Ce travail devrait permettre de faire prendre conscience aux élèves de la responsabilité qui est la leur lors de la publication d’informations ou d’opinions sur les réseaux et s’intégrer de manière opportune dans la validation du Brevet informatique et Internet.

Tout incident survenu du fait d’une utilisation abusive d’un blog est l’occasion pour l’institution éducative de souligner l’importance du respect de règles de conduite applicables aux usages de l’Internet et d’entreprendre, le cas échéant, le travail d’écriture d’une charte de bon usage d’Internet et des réseaux (ou d’en compléter les règles lorsqu’elle existe) incluant un article spécifique aux risques du blog.

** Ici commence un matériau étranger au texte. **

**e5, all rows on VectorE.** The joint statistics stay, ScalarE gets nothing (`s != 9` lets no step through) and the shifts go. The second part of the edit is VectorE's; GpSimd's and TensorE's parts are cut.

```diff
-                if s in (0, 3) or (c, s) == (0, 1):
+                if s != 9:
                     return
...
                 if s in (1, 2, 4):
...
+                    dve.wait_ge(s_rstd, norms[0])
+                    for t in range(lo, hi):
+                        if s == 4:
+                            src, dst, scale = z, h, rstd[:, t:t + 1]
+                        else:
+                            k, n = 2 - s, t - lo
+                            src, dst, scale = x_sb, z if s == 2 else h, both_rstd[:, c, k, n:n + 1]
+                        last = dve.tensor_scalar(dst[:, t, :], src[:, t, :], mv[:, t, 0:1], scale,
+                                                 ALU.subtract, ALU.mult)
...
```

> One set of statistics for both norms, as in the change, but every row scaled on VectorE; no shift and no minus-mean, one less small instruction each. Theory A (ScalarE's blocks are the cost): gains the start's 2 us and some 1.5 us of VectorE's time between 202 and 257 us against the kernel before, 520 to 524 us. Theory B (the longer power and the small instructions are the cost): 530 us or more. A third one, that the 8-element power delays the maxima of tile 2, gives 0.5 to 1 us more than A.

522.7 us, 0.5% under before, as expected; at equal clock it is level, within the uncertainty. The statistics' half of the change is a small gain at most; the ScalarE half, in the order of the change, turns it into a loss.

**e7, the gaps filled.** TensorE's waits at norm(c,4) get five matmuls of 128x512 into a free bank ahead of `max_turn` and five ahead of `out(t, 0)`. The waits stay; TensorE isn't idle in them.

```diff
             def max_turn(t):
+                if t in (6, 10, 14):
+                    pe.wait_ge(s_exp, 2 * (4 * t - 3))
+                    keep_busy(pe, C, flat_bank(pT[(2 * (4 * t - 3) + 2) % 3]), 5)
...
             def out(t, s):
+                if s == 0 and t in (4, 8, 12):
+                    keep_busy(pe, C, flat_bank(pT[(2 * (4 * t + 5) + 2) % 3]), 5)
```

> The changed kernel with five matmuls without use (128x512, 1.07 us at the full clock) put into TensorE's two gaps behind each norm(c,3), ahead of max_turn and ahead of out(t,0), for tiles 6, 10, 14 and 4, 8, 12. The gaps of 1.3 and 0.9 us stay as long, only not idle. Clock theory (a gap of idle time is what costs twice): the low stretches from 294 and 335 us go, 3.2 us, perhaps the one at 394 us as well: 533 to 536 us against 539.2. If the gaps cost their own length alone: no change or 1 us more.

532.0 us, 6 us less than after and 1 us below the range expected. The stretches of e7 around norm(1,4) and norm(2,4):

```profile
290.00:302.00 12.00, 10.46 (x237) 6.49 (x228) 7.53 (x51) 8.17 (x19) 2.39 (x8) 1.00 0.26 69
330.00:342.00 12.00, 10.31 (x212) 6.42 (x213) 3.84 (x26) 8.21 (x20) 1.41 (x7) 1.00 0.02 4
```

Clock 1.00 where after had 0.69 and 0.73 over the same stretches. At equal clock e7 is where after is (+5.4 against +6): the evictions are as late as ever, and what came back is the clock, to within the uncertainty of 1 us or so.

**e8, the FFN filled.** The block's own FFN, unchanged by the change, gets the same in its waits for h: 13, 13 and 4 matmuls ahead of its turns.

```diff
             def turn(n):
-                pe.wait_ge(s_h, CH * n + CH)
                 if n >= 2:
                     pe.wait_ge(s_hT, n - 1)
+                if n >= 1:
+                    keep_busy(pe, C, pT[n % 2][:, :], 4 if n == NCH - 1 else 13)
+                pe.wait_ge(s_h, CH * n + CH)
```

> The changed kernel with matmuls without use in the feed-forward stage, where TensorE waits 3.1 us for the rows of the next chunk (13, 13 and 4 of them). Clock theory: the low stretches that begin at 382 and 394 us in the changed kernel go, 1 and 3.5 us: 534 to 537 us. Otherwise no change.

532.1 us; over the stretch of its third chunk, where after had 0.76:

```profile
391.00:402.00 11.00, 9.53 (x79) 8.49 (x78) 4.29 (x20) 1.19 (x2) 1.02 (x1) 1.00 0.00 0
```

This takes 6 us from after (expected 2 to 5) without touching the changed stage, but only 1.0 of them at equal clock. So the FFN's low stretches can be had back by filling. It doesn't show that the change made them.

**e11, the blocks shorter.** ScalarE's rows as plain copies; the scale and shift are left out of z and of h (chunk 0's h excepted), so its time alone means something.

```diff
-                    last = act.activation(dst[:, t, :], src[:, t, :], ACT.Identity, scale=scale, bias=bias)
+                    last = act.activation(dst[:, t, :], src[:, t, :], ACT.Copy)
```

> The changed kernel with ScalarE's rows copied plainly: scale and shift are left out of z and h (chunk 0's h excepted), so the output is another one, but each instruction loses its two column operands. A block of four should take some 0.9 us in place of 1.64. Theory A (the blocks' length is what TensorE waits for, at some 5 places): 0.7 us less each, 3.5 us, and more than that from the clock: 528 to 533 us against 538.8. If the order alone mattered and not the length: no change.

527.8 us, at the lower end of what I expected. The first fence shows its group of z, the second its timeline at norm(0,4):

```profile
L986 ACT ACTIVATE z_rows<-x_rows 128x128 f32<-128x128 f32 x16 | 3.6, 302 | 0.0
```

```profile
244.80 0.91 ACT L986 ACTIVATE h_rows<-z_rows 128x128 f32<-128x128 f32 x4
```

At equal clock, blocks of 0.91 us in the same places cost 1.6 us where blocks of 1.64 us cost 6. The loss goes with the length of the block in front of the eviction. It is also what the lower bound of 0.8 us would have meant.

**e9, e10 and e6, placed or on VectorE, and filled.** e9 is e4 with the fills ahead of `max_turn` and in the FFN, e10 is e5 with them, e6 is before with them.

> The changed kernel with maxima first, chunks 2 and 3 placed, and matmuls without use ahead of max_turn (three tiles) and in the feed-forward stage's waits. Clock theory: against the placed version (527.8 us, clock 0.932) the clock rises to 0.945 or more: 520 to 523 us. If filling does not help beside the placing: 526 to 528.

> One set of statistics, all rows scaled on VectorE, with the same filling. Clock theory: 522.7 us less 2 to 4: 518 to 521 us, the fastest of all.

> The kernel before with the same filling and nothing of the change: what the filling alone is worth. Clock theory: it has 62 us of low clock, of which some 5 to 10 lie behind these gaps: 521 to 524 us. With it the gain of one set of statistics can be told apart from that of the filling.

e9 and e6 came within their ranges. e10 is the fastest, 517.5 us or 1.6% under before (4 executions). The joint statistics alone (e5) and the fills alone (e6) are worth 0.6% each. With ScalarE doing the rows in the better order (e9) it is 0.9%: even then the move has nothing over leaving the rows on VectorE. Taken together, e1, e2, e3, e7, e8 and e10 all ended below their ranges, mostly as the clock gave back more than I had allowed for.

La Circulaire parue au bulletin officiel de l’éducation nationale du 18 février 2004 oblige en effet les écoles, collèges et lycées à définir et intégrer dans le règlement intérieur de l’établissement les droits, obligations et conditions d’utilisation des nouvelles technologies dans le contexte éducatif.

Pour ce faire une charte-type de référence est mise à leur disposition par le Ministère et un guide d’aide à l’élaboration des chartes est disponible en ligne, ainsi qu’un certain nombre d’exemples de chartes.

Soyez vigilants et bloguez tranquilles.